• **Materials provided**:
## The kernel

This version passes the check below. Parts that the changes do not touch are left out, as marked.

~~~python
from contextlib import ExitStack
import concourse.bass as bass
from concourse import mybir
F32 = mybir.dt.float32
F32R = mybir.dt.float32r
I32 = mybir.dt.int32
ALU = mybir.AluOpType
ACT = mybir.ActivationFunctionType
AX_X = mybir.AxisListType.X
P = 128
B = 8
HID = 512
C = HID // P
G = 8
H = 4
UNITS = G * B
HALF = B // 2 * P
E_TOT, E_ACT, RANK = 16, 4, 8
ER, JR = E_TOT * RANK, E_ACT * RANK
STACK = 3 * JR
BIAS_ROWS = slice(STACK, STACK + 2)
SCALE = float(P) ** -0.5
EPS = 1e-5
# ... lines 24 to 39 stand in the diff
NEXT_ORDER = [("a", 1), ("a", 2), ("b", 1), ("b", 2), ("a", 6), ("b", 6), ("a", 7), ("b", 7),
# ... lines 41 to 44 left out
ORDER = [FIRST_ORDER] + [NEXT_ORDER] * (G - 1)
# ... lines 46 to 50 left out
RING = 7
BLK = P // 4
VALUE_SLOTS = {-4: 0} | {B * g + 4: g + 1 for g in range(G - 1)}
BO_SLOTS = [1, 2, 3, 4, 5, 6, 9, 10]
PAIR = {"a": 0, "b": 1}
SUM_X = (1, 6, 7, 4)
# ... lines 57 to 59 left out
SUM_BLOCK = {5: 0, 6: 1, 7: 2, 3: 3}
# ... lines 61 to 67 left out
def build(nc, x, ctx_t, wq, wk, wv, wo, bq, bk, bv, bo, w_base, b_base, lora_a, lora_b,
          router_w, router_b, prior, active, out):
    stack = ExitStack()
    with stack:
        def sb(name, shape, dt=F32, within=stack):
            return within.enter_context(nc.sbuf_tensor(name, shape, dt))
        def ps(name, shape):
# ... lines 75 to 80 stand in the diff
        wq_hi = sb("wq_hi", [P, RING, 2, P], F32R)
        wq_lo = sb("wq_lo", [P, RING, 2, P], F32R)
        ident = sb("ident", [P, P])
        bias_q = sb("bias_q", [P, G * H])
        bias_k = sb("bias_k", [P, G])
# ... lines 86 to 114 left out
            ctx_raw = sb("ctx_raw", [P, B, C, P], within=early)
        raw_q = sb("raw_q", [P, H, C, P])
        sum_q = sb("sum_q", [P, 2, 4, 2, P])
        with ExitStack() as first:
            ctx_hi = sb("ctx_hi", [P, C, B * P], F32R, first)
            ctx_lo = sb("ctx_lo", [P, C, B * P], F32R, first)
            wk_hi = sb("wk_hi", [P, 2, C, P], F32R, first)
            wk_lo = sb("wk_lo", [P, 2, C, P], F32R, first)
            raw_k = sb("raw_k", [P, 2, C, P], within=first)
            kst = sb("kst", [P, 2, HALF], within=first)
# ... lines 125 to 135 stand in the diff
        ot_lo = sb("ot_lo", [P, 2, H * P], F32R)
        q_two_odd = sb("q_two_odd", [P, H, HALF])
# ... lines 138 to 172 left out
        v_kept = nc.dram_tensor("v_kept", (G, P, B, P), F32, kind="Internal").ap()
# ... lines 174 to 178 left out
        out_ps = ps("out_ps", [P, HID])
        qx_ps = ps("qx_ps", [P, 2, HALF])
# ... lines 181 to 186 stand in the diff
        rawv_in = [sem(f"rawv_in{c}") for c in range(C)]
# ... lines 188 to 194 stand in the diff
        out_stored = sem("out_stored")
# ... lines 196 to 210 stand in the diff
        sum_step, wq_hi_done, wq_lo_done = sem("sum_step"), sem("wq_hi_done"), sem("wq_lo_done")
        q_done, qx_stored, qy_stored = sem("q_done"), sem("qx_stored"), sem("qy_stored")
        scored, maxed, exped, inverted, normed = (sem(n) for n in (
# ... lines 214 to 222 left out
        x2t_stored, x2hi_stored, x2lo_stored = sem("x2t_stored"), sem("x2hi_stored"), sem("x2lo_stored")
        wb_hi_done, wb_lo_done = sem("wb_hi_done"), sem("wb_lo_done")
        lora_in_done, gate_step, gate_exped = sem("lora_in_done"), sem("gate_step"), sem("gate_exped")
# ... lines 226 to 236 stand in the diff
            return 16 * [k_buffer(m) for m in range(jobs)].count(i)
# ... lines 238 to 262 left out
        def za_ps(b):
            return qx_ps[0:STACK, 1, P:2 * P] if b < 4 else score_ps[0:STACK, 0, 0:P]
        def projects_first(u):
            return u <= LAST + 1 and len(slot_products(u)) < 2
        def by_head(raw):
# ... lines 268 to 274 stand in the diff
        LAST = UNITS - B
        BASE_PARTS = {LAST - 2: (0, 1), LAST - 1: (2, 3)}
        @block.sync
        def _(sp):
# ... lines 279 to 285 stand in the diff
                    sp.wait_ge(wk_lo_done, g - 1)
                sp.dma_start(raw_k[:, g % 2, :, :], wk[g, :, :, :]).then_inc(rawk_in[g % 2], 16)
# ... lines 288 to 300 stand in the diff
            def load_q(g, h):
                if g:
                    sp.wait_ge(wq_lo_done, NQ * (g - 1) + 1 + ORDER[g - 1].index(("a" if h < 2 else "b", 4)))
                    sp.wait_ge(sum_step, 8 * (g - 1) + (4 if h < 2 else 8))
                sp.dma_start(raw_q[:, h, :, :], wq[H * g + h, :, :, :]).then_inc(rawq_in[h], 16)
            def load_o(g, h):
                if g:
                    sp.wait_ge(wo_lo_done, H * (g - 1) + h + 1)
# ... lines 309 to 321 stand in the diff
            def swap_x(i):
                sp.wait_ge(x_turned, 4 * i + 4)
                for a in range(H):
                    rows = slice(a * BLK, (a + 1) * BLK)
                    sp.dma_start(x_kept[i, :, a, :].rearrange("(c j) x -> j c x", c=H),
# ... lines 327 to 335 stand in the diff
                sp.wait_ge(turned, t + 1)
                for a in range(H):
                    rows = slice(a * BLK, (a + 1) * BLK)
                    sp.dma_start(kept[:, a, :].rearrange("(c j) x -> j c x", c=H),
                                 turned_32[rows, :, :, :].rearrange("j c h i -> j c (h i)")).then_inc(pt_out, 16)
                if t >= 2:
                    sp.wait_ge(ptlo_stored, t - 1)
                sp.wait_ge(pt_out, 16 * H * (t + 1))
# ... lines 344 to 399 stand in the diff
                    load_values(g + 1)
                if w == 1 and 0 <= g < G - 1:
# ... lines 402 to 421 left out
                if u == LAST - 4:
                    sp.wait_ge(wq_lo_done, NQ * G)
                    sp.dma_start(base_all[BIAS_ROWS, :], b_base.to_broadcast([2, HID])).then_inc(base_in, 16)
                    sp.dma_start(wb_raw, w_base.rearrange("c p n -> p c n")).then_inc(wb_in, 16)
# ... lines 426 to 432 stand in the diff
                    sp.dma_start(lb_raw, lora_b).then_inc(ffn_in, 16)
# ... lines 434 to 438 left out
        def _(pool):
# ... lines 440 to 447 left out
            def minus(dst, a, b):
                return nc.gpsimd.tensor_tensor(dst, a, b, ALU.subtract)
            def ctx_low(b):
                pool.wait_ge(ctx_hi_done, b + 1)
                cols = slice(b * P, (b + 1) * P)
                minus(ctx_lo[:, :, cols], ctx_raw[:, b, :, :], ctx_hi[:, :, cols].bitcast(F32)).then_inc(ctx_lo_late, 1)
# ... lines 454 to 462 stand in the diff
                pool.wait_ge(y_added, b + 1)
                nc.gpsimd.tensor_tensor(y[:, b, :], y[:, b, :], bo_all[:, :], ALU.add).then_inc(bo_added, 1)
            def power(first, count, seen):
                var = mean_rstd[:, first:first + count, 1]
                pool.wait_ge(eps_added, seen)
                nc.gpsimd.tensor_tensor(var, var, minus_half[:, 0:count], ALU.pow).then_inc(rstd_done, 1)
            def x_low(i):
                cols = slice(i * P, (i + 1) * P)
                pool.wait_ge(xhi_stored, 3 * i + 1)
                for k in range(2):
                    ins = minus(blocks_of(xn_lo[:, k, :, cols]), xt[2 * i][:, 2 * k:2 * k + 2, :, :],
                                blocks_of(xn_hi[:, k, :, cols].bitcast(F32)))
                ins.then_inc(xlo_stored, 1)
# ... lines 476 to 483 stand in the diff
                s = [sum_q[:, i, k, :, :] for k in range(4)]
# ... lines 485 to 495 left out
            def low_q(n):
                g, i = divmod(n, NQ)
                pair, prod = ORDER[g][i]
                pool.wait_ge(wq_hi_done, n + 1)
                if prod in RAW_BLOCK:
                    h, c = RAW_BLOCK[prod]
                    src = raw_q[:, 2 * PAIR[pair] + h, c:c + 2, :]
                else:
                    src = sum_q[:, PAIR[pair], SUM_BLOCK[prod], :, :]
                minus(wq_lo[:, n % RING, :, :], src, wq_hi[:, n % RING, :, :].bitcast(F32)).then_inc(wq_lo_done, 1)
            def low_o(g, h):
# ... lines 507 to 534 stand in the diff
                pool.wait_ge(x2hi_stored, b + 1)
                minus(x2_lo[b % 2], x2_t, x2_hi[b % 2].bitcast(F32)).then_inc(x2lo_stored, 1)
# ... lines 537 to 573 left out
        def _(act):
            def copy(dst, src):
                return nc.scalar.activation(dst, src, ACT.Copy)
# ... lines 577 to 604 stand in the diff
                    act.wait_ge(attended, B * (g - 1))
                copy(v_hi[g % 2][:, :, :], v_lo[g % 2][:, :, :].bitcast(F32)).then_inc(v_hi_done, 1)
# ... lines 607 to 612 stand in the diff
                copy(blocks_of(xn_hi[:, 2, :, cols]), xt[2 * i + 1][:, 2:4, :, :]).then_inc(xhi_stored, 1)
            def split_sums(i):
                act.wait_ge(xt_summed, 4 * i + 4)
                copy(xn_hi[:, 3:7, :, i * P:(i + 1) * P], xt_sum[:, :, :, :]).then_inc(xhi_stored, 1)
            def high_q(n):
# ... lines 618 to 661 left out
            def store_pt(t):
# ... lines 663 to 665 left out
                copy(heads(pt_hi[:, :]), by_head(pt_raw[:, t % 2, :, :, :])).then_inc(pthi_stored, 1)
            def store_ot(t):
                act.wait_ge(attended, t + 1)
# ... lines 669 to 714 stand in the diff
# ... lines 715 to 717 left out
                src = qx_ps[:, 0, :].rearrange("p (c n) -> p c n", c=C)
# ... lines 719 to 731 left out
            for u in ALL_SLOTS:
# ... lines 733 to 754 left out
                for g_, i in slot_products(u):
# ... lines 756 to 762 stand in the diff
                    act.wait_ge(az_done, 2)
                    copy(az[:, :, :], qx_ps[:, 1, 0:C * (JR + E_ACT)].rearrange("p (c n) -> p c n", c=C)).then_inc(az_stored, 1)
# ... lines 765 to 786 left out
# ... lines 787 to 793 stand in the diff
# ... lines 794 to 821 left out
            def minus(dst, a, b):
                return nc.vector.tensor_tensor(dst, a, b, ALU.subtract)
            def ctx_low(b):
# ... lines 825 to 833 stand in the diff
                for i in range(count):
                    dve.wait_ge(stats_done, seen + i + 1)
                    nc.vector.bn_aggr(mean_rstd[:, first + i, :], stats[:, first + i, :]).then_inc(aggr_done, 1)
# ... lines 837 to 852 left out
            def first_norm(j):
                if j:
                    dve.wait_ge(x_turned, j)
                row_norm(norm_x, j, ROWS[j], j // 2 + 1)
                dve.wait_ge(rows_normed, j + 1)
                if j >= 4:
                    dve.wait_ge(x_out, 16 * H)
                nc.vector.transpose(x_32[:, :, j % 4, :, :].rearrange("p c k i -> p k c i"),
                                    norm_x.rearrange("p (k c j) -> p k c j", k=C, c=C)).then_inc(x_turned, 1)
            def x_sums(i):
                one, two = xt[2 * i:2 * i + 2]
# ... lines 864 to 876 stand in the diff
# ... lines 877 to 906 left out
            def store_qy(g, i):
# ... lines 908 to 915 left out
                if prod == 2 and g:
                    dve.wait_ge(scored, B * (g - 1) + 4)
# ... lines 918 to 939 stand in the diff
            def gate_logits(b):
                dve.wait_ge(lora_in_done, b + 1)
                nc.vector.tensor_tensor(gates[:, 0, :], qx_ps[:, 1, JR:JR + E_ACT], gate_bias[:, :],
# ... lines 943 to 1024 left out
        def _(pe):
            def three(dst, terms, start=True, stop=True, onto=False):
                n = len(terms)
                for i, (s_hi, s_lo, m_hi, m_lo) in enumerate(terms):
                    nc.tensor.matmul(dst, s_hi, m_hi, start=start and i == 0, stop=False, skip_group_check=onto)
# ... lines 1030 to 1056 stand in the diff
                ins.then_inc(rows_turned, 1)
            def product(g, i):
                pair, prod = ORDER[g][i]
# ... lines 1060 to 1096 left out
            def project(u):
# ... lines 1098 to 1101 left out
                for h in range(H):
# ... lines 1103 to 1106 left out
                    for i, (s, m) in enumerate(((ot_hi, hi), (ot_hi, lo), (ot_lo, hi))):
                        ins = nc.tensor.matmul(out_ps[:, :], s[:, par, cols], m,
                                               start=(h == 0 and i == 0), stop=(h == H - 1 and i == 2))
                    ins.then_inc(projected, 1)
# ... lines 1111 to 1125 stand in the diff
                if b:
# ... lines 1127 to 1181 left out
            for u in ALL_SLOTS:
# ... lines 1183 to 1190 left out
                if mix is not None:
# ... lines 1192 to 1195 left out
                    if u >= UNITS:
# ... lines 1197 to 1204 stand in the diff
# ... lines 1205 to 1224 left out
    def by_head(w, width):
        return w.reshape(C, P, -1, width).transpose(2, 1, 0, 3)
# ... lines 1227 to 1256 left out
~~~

• **Work request**:
Copy from the entries only those lines that hold the word "slice".

• **Solution for this exercise**:
BIAS_ROWS = slice(STACK, STACK + 2)
                    rows = slice(a * BLK, (a + 1) * BLK)
                    rows = slice(a * BLK, (a + 1) * BLK)
                cols = slice(b * P, (b + 1) * P)
                cols = slice(i * P, (i + 1) * P)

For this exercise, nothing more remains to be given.